Overseas Security Advisory Council: " How Hackers Break In To Enterprise Networks--A Step-By-Step Demo
from Internet Week on Tuesday, September 09, 2003
Ryan Breed is a hacker. He's honed his skills since his undergraduate days at the University of Rochester, where a cryptography course piqued his interest in network security. Breed, 28, enjoys the analysis of computer systems and 'decomposing systems and figuring out how they work.'
As a security consultant for Unisys, hacker Breed tests his mettle against company security systems, pointing out weak spots. He's gearing up to do his thing. But this evening's hack is sanctioned, commissioned, and paid for by the targeted company.

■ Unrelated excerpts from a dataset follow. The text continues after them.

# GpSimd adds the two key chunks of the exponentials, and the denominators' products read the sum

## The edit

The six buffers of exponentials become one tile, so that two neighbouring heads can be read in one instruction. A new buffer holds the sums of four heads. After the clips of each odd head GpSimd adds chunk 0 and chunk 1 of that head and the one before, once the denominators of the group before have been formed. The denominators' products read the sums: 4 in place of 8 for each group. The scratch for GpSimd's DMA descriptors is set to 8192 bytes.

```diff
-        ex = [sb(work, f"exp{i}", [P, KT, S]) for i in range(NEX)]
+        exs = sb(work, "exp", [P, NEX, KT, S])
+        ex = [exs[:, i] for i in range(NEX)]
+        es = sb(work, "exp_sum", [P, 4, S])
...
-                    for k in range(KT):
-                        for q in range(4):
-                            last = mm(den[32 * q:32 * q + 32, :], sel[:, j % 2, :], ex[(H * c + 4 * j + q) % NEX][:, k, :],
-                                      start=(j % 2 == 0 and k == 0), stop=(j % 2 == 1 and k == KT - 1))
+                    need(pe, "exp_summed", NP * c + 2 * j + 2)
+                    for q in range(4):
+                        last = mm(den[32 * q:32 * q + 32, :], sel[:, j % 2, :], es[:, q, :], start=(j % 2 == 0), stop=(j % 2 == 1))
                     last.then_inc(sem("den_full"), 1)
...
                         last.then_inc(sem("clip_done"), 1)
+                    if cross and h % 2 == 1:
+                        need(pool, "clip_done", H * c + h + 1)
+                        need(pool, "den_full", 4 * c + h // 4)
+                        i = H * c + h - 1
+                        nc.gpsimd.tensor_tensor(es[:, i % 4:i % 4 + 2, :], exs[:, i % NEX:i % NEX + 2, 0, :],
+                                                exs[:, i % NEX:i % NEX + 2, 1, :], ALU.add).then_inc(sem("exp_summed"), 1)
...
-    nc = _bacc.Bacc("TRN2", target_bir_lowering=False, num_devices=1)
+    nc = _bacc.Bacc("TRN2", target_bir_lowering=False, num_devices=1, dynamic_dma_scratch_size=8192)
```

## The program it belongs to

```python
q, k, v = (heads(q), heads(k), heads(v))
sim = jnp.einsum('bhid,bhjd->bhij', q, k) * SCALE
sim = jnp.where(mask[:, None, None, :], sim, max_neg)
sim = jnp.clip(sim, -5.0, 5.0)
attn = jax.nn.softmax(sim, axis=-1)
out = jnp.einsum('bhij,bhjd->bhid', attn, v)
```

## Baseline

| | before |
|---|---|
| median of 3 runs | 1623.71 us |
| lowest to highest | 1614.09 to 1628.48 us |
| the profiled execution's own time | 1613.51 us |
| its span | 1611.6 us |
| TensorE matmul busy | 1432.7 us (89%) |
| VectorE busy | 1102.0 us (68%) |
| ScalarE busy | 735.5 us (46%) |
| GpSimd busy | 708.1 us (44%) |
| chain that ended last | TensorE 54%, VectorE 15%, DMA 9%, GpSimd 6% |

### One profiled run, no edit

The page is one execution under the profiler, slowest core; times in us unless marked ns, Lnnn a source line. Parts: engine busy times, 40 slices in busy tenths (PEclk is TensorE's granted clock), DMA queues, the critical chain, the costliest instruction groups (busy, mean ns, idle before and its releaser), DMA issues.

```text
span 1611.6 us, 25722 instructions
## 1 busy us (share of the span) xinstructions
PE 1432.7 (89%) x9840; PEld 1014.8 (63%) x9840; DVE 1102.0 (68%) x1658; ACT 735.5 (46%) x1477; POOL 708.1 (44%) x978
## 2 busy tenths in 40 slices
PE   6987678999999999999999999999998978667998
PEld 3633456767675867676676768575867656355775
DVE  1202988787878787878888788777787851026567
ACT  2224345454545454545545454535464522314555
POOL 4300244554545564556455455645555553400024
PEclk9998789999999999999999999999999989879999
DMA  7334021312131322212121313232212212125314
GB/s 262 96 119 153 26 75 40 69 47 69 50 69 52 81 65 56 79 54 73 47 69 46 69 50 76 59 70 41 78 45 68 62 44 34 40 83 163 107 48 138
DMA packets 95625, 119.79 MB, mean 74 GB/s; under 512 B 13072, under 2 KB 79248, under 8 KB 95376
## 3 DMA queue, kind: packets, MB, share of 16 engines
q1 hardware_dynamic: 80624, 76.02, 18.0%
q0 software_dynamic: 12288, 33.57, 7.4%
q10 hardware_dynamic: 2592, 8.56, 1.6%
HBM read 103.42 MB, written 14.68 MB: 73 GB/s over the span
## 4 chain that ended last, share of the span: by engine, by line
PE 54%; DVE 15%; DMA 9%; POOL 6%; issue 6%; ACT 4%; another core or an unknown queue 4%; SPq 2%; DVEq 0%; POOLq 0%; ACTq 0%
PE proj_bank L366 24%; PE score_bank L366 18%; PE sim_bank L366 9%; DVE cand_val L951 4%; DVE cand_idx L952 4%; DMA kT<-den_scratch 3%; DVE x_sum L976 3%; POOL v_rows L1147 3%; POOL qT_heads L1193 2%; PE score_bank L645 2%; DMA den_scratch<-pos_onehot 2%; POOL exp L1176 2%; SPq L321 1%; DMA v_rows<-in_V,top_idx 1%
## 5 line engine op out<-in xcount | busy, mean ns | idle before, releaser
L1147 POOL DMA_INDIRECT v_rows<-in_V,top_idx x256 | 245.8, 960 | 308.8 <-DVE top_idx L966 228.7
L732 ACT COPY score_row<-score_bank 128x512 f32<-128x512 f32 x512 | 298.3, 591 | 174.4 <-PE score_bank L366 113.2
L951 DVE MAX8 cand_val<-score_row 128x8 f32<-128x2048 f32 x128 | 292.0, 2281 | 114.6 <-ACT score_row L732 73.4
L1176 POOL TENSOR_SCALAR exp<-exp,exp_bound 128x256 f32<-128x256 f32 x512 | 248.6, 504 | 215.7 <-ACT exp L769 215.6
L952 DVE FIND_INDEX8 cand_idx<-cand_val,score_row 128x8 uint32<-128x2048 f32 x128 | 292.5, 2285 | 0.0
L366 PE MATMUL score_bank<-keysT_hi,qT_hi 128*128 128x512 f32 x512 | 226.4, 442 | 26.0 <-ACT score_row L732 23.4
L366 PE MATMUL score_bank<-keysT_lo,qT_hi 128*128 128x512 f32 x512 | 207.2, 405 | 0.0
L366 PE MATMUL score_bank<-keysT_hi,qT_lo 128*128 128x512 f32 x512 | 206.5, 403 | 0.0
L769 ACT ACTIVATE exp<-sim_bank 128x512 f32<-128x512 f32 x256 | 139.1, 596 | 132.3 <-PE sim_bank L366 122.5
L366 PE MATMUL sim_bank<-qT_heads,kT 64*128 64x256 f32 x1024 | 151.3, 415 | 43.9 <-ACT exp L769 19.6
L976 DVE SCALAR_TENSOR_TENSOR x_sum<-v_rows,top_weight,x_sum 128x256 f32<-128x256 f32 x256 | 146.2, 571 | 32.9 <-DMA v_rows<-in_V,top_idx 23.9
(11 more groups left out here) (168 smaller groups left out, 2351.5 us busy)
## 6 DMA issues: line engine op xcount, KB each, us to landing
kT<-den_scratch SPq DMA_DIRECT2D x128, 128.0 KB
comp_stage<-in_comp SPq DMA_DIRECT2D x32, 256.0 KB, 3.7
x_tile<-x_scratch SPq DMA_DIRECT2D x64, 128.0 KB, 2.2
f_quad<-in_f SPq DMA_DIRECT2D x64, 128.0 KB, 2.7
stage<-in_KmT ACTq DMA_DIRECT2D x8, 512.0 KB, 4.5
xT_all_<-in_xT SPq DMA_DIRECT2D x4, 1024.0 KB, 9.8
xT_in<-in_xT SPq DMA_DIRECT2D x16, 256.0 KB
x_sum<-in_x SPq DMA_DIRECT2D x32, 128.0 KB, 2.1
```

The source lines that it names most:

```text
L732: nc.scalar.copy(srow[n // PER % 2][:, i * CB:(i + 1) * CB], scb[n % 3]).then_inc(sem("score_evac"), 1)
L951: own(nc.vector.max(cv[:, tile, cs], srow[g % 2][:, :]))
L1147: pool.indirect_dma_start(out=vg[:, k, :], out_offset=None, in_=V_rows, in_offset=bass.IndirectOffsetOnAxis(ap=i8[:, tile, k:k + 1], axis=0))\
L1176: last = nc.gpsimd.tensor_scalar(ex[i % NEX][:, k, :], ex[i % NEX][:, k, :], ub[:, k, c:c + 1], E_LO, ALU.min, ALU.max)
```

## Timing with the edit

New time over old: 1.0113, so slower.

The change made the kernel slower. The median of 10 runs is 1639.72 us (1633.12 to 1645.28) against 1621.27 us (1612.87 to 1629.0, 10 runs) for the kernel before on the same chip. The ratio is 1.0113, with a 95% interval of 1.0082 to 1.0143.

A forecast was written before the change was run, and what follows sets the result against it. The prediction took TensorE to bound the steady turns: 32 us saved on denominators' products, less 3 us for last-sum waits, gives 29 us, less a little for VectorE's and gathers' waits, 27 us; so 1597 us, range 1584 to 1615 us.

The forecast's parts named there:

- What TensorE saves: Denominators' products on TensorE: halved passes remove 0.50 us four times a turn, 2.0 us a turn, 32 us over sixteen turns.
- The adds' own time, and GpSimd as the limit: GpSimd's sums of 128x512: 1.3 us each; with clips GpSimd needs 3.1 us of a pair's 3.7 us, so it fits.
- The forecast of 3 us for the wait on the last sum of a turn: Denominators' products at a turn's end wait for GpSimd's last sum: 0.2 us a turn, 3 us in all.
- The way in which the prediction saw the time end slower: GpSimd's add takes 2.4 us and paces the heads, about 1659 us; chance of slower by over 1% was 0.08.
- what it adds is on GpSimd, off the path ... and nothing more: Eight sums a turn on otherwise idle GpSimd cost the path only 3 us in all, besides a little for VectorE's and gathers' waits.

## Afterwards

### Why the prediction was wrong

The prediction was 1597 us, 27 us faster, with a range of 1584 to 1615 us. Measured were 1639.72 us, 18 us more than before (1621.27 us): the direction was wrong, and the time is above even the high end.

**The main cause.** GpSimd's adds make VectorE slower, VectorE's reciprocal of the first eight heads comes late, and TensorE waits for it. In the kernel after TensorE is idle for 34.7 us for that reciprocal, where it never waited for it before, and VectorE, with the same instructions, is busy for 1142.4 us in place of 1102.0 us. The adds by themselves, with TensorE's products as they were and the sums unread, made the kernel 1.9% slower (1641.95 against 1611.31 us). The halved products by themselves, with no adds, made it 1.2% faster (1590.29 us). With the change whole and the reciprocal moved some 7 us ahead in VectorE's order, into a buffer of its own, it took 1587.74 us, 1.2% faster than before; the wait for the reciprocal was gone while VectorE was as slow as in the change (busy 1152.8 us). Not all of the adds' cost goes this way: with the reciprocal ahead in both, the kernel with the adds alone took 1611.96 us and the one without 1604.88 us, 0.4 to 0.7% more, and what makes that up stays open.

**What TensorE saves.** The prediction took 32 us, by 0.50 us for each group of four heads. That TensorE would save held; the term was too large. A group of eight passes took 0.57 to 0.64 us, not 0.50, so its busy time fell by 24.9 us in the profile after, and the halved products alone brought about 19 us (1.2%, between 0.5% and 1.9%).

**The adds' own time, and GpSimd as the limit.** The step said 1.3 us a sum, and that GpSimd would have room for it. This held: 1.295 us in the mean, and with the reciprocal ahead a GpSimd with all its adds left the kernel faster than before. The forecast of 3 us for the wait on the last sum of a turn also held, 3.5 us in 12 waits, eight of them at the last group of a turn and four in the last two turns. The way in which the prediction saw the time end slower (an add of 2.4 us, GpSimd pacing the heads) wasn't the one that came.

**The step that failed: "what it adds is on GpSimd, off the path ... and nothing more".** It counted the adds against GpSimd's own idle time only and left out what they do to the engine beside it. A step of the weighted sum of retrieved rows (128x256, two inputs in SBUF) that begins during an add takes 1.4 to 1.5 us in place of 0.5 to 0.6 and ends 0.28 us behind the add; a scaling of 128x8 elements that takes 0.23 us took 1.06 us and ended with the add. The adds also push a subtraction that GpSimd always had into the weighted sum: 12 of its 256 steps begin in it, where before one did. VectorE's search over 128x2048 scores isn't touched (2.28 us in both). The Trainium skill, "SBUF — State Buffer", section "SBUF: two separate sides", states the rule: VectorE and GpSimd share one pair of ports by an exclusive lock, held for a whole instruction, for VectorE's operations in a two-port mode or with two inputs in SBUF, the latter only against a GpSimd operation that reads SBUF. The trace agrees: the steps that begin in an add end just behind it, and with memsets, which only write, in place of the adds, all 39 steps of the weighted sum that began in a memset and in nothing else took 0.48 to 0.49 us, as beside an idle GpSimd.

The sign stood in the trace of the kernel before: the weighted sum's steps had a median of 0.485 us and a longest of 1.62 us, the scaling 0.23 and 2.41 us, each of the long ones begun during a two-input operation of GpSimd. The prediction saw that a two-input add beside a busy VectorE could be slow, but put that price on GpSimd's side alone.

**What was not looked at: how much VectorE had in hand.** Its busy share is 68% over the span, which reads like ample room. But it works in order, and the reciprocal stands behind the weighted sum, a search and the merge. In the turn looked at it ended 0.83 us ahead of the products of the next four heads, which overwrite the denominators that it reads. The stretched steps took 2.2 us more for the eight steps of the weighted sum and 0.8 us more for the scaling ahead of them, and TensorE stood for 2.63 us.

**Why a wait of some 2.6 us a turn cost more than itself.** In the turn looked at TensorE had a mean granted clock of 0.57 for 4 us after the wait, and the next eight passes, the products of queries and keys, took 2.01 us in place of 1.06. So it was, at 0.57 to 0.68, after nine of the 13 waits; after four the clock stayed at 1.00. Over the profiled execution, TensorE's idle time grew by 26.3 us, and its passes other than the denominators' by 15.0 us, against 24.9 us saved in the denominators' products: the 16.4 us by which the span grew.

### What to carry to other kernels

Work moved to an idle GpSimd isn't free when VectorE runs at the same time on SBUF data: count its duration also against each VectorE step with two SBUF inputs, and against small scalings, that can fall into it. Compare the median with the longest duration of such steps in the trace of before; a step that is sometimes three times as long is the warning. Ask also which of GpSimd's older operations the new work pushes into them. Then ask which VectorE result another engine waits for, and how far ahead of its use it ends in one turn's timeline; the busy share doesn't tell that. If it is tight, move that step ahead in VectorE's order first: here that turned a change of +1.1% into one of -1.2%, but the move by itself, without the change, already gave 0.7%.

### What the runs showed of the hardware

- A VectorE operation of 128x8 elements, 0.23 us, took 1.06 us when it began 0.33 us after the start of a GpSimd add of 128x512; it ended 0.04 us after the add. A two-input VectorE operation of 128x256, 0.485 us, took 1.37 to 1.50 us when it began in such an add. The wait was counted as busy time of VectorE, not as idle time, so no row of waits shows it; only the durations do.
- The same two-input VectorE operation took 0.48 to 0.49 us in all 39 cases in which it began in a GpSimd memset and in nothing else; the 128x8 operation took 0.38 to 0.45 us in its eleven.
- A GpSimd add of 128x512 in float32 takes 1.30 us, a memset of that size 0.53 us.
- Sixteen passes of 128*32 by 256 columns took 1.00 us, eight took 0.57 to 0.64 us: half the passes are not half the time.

Breed is an ethical hacker, a security consultant for Unisys, and tonight he's conducting a penetration test on an international business-consulting firm with 10 servers and more than 150 desktops. The name of the company and information that would disclose its identity have been withheld at the company's request. "
This article will give you a taste of how companies like Unisys use ethical hacking exercises to put the fear into a client that they are vulnerable. It shouts of "Hire us Now Before its Too Late". What is important here is to realize that any large enterprise is in a dynamic environment full of moves, adds and changes. It requires a daily proactive program of internal risk management exercises to be effective against the sales tactics of vendors threat exercises like this one.